Любила кондитерский на Пушкинской, его всегдашнюю толчею, тесноту, давку, запах молотого кофе и шоколада, карамелей, жести, фольги. Заходила в «Педагогическую» и «Политическую книгу», долго простаивала в Пушкинской лавке у букинистов. Таскала меня по Кузнецкому, Столешникову, Пушечной — все интересовалась хорошими альбомами, бережно перебирала дорогие листки антиквариата, просила ей оставить прижизненные издания ее любимого поэта и его современников. Тихонько, пригнувшись к продавцу, спрашивала, бывают ли книги по магии, оккультизму, теософии, мистике. И всем шепотом сообщала: «У меня есть Папюс, «Тайная доктрина» Блаватской…» Однажды на Кирова ей вытащили из-под прилавка «Заратустру» Ницше — она несказанно обрадовалась, залистала, заперебирала книгу:
— Четвертое издание? Антоновский? Что вы говорите?! Немедленно беру, давно мечтала приобрести именно это издание… Что? Ничего, ничего, любые деньги…
Спросила меня, читал ли я Ницше. Читал, сказал я, но он меня не особенно поразил.
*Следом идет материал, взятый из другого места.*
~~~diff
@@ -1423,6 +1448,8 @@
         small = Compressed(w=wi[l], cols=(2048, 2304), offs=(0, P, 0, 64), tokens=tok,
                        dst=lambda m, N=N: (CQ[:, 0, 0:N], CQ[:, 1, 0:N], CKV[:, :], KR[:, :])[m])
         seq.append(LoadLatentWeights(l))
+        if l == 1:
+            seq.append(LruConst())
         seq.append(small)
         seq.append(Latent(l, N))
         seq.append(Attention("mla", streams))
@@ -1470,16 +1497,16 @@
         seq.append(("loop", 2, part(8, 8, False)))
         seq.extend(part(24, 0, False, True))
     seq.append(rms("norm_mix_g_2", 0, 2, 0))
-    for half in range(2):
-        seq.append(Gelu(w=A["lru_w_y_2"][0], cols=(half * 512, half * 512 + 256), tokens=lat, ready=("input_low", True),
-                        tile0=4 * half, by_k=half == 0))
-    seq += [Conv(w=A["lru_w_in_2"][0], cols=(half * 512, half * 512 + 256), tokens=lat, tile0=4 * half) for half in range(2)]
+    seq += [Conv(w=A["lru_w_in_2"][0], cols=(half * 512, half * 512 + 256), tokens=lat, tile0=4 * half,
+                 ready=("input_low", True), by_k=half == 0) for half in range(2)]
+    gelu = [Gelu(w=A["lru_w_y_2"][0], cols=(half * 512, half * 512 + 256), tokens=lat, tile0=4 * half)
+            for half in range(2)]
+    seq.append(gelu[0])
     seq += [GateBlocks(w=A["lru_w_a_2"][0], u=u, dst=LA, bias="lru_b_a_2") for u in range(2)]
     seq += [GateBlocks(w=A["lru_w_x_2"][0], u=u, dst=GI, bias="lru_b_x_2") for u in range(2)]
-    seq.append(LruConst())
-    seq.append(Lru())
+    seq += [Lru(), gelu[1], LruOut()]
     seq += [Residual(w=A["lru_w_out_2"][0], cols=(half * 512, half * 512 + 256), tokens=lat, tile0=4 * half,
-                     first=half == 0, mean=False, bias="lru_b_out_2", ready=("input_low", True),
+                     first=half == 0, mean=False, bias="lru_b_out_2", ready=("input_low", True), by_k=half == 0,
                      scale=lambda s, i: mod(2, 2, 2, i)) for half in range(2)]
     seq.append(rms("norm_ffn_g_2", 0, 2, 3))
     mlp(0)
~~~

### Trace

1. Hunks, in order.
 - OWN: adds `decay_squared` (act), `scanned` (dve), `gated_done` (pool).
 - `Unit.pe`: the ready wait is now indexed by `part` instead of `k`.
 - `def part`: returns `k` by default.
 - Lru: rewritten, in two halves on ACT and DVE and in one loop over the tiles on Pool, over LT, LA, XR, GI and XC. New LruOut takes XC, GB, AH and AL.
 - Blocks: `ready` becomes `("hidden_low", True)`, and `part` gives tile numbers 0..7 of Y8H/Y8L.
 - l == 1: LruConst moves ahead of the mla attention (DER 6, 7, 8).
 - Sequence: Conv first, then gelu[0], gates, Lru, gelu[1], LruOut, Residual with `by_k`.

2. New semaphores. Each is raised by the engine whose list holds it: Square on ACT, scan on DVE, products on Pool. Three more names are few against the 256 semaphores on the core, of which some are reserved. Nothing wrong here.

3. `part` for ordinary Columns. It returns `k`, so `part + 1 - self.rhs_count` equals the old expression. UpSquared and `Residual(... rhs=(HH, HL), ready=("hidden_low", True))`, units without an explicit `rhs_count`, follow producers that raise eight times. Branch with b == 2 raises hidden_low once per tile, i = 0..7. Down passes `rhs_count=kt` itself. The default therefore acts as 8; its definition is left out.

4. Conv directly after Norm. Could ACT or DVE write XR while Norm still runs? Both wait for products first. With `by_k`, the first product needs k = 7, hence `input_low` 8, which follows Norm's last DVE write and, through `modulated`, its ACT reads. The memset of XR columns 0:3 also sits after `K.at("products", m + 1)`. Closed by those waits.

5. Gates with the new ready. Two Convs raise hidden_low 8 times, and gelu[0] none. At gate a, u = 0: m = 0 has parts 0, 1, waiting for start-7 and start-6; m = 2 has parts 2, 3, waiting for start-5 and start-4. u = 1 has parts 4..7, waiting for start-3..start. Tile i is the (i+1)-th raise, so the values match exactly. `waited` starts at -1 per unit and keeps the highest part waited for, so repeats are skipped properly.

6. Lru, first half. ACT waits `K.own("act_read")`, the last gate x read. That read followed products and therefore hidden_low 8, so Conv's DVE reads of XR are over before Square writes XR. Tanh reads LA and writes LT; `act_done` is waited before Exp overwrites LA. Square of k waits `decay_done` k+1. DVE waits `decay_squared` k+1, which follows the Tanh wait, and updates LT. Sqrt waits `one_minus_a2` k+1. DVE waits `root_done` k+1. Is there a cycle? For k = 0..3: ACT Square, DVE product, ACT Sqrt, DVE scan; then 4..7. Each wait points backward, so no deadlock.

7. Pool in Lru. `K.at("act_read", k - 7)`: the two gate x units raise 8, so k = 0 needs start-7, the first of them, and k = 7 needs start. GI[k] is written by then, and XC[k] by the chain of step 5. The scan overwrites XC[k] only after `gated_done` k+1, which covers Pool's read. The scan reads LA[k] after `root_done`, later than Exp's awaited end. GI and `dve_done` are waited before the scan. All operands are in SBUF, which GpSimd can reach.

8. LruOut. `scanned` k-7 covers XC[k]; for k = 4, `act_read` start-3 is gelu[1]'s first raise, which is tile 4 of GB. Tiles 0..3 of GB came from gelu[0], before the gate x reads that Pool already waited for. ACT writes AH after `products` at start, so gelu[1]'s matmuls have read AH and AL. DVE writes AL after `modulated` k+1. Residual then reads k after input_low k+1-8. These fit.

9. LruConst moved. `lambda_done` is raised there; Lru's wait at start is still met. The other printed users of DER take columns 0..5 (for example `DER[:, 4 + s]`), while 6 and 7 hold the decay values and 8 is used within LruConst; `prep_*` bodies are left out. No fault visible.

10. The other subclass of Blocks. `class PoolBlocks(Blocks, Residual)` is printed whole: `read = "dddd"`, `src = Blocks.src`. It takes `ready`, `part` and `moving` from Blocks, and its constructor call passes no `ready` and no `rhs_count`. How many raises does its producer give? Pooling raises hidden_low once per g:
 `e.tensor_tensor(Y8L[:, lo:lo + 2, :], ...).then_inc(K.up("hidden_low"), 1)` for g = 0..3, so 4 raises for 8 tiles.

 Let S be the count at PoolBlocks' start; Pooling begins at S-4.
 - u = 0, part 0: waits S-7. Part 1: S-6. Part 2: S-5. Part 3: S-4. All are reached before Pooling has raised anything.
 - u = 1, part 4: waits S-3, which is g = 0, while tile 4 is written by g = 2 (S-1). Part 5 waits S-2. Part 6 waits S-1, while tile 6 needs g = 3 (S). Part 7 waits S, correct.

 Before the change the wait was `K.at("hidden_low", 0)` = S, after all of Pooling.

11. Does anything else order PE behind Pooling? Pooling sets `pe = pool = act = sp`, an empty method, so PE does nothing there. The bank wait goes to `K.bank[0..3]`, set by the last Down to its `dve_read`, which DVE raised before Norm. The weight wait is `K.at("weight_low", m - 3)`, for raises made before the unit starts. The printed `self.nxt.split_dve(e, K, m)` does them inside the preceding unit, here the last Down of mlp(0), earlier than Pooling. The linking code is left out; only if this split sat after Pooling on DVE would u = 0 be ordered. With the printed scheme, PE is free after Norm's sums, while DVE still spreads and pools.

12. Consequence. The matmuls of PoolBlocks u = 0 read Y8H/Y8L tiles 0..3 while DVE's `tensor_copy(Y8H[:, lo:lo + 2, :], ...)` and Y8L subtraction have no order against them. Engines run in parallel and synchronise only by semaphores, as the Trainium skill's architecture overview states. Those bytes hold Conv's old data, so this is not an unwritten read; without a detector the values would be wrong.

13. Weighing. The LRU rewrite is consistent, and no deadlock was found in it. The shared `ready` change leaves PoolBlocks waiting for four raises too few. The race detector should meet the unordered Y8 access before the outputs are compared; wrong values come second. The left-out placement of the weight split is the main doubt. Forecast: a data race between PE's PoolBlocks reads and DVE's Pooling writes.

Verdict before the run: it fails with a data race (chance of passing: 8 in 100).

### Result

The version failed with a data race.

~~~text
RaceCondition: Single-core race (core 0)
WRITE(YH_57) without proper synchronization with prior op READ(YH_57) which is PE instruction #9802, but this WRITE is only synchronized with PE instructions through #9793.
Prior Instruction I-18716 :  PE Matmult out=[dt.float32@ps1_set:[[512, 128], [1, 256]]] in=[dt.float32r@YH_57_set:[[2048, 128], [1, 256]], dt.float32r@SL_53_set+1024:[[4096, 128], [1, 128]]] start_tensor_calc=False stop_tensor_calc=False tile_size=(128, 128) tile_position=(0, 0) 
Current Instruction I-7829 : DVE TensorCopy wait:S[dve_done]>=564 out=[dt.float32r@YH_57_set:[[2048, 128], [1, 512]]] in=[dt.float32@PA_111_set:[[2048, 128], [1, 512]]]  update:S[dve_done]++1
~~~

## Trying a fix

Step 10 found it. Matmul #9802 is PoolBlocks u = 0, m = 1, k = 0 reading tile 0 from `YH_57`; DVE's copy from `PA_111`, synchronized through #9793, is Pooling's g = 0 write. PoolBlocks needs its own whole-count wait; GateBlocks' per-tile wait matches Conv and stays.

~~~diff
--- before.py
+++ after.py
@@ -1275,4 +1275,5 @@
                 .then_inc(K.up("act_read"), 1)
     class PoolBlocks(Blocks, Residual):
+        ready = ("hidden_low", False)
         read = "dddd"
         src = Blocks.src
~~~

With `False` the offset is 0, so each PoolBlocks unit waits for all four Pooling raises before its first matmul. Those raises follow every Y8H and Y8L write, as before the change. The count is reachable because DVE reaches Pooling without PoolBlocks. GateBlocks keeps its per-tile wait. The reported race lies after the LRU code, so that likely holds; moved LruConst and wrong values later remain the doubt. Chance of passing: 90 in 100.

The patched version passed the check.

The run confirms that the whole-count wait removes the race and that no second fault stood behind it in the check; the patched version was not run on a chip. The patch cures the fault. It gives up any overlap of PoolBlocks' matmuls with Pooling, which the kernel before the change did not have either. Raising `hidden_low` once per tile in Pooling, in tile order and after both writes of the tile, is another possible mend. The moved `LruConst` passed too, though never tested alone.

— О, а я люблю, люблю! — воскликнула она с увлечением, принявшись цитировать его прямо на улице. — О, я стрела желания другого берега! Я северный ветер для спелых плодов! Миновала медлительная печаль моей весны! Миновала злоба моих снежных хлопьев в июне! Даже самый пустой орех хочет, чтобы его разгрызли! Они похожи на часы с ежедневным заводом: делают свой тик-так — и хотят, чтобы это называлось добродетелью. Но — стыдись! — не твое назначение быть махалкою для мух!
Видимо, ей нравился поэтический язык Ницше — увы, не оригинальный, увы.
Назавтра она на целый день оставила меня одного и поехала на студию. Сказала, что у нее там какие-то неотложные дела. Я бродил по ее квартире из угла в угол и не знал, куда себя деть. Хватался то за одну книгу, то за другую, но никак не мог сосредоточиться. Мне не хватало ее! Что-то тревожило меня. Я уже боялся, чтобы с ней что-нибудь не случилось.
От нечего делать я снял со стенки сломанные часы и, постлав газету на пол, принялся разбирать их, ковырять в механизме ножом. Механизм этих старинных часов был какой-то мелкий и сложный. С моими слесарными познаниями сюда нечего было и соваться. Я несколько раз собирал и разбирал их, но у меня ничего не получалось. Наконец я их, кажется, доломал. И все никак не мог их окончательно собрать, впихнуть механизм в коробку, все время что-нибудь мешало и не подходило.
Она тихо вошла в дверь, не глядя на меня, прошла в комнату (я ползал на коленках, ища винт), разделась. Села в кресло.
— Ах, оставь ты их наконец и иди ко мне, — капризно сказала она и прихлопнула нетерпеливо по столу.
— Сейчас, Саша, сейчас, — отмахнулся я от нее, — вот только найду и…
— Я сказала: оставь, — прошептала она с ненавистью и властно. — Иди сюда.
Я подчинился, бросил часы. Что-то в ее голосе и поставе головы было такое гордое и окончательное, что я не мог ослушаться.
— Сядь рядом.
Я сел рядом с ней в ее широкое кресло, и она взяла меня пальцами за виски и строго, глядя мне прямо в глаза, сказала:
— Так вот ты какой? Запомню.
Затем так же строго, пресно поцеловала.
— Ну, иди теперь. Не скучай. Лягу сегодня в Данькиной комнате. Что-то устала.
И она ушла, сразу затихла. Видимо, легла там прямо так, не раздеваясь, в коротенькую Данькину кроватку: малыш сегодня дома не ночевал.
И опять сделалось тревожно. Разобранные, с обнаженным нутром, часы усиливали мое беспокойство и тревогу. Встать бы и собрать их или хотя бы прикрыть… Я открыл глаза: секундная стрелка на моих часах бежала вперед… Мне казалось, она страшно спешила. Я включил телевизор — на экране то же: отсчитывающие секунды часы — начиналась программа «Время». Я выключил, но чувствовал, как чья-то высунувшаяся по локоть из темного экрана рука все выбирает из меня жизнь, как она уходит, вытекает из меня по каплям, как вычитают ее из меня, за мгновением мгновение. И вдруг враз, хором, забили все часы, аккомпанируя хриплому дуэту кукушек. Я бросился в постель и заснул.